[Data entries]
_ _ _ _
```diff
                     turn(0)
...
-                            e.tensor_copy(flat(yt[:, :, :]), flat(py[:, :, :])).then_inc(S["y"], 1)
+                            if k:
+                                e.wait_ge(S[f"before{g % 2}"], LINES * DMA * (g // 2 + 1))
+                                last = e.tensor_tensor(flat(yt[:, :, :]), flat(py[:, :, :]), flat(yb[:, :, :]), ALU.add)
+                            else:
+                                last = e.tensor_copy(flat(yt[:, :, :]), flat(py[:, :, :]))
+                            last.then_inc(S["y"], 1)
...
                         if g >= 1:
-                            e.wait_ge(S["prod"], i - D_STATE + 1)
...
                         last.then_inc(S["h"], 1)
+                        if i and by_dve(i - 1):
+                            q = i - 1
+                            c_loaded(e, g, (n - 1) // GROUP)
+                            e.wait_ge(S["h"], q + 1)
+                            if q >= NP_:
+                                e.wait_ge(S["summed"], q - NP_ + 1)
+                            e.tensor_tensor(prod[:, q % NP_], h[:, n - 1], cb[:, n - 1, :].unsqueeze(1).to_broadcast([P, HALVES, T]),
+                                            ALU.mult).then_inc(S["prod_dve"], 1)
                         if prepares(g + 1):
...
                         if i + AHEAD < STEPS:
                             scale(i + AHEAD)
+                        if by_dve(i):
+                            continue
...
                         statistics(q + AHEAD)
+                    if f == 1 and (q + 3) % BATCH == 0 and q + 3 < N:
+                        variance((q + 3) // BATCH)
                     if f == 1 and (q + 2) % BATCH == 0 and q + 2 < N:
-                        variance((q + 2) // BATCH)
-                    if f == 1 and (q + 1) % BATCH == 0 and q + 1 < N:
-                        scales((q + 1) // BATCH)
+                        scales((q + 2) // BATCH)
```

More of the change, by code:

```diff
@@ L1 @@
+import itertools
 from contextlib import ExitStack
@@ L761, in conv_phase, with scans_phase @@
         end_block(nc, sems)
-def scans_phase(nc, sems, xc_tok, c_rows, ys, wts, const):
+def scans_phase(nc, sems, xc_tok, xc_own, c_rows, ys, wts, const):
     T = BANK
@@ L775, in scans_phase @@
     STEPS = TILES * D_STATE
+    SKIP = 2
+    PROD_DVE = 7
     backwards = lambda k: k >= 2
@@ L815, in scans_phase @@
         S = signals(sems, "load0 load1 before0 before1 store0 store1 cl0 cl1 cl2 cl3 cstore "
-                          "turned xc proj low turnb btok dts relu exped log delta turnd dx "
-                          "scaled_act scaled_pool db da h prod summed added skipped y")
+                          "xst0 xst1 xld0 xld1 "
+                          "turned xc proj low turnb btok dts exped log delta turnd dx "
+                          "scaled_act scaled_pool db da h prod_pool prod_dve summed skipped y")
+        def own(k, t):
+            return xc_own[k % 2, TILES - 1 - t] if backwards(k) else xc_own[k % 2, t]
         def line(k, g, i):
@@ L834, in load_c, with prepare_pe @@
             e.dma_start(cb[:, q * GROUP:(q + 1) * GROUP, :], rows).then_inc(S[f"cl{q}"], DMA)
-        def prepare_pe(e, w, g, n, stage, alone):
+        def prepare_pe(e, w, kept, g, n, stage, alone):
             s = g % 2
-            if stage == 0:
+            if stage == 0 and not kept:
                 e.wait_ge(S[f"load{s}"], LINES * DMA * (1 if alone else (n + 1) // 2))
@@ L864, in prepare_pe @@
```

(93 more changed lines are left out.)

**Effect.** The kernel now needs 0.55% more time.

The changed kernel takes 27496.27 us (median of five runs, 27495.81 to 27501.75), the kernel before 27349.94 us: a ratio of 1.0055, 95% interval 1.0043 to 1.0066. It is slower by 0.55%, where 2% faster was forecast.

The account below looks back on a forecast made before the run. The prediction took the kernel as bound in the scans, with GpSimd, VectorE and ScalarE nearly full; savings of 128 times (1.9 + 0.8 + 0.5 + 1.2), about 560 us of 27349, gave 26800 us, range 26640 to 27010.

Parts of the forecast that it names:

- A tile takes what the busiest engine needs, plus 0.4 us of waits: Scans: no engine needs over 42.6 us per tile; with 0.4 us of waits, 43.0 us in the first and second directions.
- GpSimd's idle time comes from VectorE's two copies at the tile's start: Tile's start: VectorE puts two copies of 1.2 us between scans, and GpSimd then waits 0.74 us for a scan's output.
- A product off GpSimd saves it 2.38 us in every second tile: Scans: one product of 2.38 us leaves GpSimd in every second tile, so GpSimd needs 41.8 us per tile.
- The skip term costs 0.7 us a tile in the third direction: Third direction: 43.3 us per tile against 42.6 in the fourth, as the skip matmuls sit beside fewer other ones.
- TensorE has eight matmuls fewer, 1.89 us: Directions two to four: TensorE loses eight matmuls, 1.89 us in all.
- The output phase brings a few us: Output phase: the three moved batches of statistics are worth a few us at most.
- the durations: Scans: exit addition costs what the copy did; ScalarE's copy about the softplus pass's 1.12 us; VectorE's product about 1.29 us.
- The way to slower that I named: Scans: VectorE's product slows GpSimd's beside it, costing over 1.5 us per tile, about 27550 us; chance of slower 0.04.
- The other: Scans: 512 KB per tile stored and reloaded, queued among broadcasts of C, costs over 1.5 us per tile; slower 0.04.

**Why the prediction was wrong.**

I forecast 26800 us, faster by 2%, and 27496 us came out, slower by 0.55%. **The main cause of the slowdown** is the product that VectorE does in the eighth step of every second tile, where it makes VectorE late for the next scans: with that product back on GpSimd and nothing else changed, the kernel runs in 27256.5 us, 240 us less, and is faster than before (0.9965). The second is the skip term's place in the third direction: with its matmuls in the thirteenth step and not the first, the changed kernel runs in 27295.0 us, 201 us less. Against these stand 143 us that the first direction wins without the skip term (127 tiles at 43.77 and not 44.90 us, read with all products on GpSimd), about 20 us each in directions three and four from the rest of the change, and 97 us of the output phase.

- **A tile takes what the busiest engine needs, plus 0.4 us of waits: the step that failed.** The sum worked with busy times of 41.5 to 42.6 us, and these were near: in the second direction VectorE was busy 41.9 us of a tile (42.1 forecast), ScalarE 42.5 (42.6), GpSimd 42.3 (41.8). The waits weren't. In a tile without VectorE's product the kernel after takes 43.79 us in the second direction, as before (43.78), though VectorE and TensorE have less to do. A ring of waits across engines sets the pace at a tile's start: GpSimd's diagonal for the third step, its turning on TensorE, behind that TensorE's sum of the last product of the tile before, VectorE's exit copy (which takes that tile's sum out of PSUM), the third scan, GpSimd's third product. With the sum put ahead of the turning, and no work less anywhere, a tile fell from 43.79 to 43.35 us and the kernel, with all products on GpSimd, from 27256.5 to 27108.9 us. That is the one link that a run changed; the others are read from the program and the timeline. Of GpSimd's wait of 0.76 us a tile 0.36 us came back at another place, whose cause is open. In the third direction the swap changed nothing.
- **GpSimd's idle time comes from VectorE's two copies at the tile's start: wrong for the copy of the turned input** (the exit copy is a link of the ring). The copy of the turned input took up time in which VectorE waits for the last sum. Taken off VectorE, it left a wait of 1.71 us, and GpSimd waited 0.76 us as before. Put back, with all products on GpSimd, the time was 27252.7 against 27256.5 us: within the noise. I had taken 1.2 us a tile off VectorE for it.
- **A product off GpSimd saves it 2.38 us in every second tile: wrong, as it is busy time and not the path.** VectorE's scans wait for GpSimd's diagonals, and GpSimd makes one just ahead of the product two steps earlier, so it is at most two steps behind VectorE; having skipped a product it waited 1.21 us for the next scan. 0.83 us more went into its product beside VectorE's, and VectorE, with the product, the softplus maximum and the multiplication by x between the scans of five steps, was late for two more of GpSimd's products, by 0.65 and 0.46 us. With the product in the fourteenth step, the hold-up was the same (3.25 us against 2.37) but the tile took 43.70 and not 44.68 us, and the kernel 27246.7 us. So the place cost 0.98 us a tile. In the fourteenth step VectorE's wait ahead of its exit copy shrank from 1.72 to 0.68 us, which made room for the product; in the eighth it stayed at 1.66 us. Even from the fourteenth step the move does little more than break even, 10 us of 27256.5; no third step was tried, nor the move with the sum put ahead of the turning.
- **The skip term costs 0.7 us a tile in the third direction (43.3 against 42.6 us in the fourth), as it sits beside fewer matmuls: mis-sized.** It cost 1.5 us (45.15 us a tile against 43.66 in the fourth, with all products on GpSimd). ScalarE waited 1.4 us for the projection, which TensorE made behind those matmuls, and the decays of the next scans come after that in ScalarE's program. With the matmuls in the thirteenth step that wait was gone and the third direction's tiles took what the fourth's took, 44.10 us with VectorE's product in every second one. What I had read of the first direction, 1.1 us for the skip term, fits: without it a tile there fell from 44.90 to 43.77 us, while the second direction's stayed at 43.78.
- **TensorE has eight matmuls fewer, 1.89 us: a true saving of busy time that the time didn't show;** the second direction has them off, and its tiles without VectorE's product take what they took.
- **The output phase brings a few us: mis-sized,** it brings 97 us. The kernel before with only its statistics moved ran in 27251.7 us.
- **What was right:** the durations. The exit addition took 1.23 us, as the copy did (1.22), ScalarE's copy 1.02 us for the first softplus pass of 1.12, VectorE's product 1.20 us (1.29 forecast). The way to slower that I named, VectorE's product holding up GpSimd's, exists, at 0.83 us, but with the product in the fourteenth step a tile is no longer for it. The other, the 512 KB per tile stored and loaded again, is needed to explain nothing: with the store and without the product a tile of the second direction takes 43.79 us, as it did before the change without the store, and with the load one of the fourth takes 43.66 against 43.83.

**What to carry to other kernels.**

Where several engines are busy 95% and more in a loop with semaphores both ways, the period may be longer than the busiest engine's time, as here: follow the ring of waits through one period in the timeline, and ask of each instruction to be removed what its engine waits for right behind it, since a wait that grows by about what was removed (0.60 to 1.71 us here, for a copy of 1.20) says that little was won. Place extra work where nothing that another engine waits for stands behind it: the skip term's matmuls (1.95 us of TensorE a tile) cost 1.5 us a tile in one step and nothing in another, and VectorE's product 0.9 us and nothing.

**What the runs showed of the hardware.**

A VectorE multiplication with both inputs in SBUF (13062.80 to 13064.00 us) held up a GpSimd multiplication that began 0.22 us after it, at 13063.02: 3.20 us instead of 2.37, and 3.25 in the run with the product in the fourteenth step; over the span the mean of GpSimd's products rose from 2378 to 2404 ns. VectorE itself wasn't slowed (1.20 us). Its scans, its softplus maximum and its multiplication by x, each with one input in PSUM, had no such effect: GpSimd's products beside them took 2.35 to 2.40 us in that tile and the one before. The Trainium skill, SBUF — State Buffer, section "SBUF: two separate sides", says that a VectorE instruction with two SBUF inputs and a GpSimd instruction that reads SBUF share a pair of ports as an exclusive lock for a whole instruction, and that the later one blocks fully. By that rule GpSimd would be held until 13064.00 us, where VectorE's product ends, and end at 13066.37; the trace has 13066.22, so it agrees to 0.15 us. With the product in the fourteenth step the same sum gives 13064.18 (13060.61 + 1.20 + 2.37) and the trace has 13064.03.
_ _ _ _
What to work on:
Copy the lines above exactly, beginning at the line that has "- TensorE has" and stopping after the line that has "- The other: Scans: 512", and omit the rest.

Task response:
- TensorE has eight matmuls fewer, 1.89 us: Directions two to four: TensorE loses eight matmuls, 1.89 us in all.
- The output phase brings a few us: Output phase: the three moved batches of statistics are worth a few us at most.
- the durations: Scans: exit addition costs what the copy did; ScalarE's copy about the softplus pass's 1.12 us; VectorE's product about 1.29 us.
- The way to slower that I named: Scans: VectorE's product slows GpSimd's beside it, costing over 1.5 us per tile, about 27550 us; chance of slower 0.04.
- The other: Scans: 512 KB per tile stored and reloaded, queued among broadcasts of C, costs over 1.5 us per tile; slower 0.04.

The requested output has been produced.